If someone had been sat in the car with him they would have been struck by his stale smell. A deeply unclean stench of sweat, urine and neglect. But he was alone and over the past decade of his addiction, he’d long stopped worrying about trivial things like personal hygiene or the opinion of others.
He licked his lips. They were dry. He could feel the greasy sweat starting to run down his back. He remembered the bag he’d been shown before he left on his errand. A small plastic bag, plump with an off-white powder. Ten years of drug use told him that this wasn’t any old heroin. This was the good stuff. The stuff that you took when you were starting out. When you cared what was in it. Long before you found yourself cooking your drugs up with filthy canal water and shooting up in a bush beside the towpath.

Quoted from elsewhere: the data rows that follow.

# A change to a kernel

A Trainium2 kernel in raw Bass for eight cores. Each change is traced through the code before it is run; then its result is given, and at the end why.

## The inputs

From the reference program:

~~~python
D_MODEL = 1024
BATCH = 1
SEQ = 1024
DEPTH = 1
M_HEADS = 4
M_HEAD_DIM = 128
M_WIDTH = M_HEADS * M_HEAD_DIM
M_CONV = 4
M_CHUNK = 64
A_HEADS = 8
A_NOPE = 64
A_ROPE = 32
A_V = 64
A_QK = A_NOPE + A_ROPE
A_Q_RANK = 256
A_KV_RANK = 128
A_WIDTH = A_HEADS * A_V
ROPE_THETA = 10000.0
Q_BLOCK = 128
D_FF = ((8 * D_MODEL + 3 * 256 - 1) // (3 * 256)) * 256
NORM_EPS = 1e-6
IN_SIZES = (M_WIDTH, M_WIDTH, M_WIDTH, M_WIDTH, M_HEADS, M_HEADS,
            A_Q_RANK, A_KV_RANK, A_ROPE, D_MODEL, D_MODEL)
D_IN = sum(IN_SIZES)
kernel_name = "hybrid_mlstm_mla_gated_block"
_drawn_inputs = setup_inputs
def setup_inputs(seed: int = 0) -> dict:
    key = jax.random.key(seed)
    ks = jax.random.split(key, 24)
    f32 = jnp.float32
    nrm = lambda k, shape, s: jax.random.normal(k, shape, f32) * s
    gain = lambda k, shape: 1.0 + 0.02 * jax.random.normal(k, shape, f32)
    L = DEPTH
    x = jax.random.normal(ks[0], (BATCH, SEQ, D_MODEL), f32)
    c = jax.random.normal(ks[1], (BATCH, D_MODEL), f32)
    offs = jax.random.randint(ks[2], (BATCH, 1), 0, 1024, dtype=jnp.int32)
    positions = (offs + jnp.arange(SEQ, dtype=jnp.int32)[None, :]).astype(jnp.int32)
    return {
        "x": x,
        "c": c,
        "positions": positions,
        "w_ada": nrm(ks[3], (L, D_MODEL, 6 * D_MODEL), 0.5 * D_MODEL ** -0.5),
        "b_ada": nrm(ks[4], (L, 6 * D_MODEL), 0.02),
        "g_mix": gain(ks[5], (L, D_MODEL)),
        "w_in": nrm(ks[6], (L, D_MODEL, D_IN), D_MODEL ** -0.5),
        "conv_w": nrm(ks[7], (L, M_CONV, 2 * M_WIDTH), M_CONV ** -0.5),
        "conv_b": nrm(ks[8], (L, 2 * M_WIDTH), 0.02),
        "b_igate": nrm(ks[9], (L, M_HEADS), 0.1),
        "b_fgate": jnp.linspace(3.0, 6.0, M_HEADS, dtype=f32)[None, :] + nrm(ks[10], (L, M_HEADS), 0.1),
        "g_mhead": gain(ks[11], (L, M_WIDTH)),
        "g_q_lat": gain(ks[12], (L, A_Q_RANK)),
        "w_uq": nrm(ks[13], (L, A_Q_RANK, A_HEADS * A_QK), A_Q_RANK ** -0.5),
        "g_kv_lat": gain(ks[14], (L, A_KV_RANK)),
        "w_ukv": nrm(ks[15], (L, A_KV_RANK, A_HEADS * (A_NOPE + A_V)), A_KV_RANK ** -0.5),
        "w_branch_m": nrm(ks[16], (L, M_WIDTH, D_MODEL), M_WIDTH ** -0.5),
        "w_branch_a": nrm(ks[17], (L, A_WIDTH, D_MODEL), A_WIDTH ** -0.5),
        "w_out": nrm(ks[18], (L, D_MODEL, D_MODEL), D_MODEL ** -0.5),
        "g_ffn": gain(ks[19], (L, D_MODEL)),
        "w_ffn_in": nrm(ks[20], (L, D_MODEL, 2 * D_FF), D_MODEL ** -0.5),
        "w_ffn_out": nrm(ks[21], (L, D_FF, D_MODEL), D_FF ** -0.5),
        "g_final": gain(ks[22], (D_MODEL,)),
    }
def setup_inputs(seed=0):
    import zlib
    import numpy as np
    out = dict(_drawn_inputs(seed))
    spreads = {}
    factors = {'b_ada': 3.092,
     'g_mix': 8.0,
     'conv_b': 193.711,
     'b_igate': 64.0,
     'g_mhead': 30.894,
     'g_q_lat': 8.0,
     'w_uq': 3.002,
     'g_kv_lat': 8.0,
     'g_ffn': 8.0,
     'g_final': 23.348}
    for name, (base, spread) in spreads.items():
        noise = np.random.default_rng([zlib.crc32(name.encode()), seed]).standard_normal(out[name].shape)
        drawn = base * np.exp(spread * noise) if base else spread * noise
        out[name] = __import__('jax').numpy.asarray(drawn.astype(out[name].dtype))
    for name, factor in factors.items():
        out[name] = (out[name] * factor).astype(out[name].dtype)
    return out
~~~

The thought of that plump bag got him out of the car and on his feet. He pulled his hoodie up over his head, all the while imagining the gently sour smell of well-processed heroin. As he crossed the road and walked towards the driveway he could almost taste it.
For just a moment he stepped from the shadows and into the light. The sodium glare his own personal spotlight. He froze and took in his target. A grand double-fronted house with two large bay windows either side of an immaculately painted, sage green door. A well-kept front garden framed the building on either side with climbing plants and neatly tended shrubs. Money and taste. But most of all money.

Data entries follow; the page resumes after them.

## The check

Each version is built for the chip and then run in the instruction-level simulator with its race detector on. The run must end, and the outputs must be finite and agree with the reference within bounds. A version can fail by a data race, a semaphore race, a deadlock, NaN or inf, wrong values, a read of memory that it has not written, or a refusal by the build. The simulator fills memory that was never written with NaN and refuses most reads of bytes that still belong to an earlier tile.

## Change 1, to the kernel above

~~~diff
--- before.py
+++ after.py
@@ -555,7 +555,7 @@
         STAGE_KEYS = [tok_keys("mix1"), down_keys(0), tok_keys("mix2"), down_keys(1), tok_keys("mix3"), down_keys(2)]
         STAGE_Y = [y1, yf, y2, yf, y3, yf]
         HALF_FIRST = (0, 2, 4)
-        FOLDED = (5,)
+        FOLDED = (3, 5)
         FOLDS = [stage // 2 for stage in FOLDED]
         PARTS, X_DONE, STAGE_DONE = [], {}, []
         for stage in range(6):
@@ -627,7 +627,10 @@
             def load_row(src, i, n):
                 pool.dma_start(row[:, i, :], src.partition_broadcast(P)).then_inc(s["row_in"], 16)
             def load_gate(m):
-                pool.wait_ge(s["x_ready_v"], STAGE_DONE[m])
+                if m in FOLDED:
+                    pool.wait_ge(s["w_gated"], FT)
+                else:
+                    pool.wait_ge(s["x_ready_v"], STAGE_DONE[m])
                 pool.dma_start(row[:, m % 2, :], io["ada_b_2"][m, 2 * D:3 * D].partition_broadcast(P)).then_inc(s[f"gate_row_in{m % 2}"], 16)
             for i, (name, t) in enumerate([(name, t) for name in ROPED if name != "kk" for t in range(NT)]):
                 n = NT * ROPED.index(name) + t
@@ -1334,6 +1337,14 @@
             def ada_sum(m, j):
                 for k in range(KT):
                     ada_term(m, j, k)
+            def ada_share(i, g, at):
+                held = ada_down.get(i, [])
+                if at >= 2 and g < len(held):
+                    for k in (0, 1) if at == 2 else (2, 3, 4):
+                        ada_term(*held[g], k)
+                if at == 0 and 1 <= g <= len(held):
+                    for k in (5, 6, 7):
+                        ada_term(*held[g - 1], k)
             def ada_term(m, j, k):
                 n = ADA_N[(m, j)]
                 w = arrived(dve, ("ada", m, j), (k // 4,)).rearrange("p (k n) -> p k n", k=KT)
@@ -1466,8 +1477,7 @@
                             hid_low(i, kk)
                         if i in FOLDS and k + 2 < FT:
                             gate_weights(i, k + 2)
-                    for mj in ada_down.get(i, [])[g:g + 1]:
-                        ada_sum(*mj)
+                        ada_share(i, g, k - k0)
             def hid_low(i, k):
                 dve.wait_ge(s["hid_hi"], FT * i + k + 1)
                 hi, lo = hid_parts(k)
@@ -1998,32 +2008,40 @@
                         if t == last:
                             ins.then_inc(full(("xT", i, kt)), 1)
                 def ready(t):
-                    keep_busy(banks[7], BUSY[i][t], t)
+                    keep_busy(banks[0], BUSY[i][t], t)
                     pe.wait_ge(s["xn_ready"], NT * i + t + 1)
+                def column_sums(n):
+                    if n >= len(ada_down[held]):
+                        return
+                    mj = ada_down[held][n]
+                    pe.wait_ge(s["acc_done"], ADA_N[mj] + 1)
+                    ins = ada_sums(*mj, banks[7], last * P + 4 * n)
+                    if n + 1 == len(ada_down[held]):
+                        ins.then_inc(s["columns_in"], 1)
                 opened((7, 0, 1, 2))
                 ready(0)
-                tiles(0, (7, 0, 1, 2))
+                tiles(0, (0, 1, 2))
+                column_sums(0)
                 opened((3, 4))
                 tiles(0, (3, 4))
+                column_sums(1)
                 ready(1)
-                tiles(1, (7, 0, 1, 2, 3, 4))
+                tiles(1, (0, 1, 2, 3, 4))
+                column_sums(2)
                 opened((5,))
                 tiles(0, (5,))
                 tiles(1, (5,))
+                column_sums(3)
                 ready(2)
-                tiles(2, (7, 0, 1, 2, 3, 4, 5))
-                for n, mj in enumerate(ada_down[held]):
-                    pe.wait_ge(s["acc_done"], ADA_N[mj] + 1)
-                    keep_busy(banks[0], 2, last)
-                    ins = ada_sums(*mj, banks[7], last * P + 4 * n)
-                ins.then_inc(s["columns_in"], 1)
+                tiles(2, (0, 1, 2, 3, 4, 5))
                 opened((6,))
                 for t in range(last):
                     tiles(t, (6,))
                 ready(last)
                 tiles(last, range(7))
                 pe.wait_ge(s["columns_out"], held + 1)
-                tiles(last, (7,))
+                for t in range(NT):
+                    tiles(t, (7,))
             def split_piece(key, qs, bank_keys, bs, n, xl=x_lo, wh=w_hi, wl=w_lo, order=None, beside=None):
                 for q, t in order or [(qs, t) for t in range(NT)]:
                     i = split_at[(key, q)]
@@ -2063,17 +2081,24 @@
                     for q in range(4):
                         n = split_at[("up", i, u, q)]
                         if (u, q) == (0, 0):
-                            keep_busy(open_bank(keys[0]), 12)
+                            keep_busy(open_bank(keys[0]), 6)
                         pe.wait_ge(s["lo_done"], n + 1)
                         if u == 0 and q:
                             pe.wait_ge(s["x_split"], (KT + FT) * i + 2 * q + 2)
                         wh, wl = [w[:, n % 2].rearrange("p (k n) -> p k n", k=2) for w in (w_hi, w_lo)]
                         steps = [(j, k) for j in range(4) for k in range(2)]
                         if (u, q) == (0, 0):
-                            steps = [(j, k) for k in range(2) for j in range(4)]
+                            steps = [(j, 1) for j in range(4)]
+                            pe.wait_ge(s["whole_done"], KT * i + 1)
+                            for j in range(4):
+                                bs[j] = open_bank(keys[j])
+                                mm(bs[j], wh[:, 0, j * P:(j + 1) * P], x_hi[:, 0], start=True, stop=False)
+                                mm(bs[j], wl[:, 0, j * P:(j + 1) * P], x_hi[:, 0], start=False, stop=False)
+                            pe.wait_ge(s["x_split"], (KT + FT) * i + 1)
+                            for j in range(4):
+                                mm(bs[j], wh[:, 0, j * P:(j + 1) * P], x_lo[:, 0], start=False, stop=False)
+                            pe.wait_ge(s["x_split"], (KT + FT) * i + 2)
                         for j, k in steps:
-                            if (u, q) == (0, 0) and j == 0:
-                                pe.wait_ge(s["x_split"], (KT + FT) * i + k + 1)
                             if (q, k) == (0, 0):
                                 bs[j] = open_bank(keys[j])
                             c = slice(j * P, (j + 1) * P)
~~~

Every house on this street was easily over a million. The casual wealth of Manchester’s upper middle class – all four-car driveways, immaculate pointing and a depth of privilege totally alien to the man stood in the street holding a loaded shotgun.
He could hear himself breathing. It was a low, hollow sound. As if the mere act of walking the two dozen steps to the front door would be the end of him. Whatever strength he had once possessed was long gone.

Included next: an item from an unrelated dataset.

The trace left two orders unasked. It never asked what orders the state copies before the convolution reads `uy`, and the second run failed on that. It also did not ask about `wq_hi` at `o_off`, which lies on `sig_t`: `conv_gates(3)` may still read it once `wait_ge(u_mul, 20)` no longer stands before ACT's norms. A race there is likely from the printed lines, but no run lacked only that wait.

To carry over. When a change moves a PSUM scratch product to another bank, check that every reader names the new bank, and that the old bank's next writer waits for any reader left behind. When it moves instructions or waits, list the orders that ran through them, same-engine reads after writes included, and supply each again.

His coarse, echoing breaths became louder as he approached the house. His world narrowed to the handful of paces left between him and his target.
Raising the shotgun, he briefly thought how small and light it felt in his huge hands, before he aimed it at the front door and pulled the trigger.
1
Craig Malton hadn’t got much sleep in the last forty-eight hours. Not since someone had emptied a shotgun into his front door a couple of nights ago.
Malton had immediately recognised the sound. The distinctively dense ring of a shotgun blast. If he’d been alone in the house he’d have been downstairs, out the door and running towards the sound of gunfire. But he wasn’t alone.
Instead of giving chase he had forced himself to hang back. To reassure the woman whom he shared the house with that this was nothing out of the ordinary. He had kept his head as he stopped her from calling the police before he went outside to inspect the damage.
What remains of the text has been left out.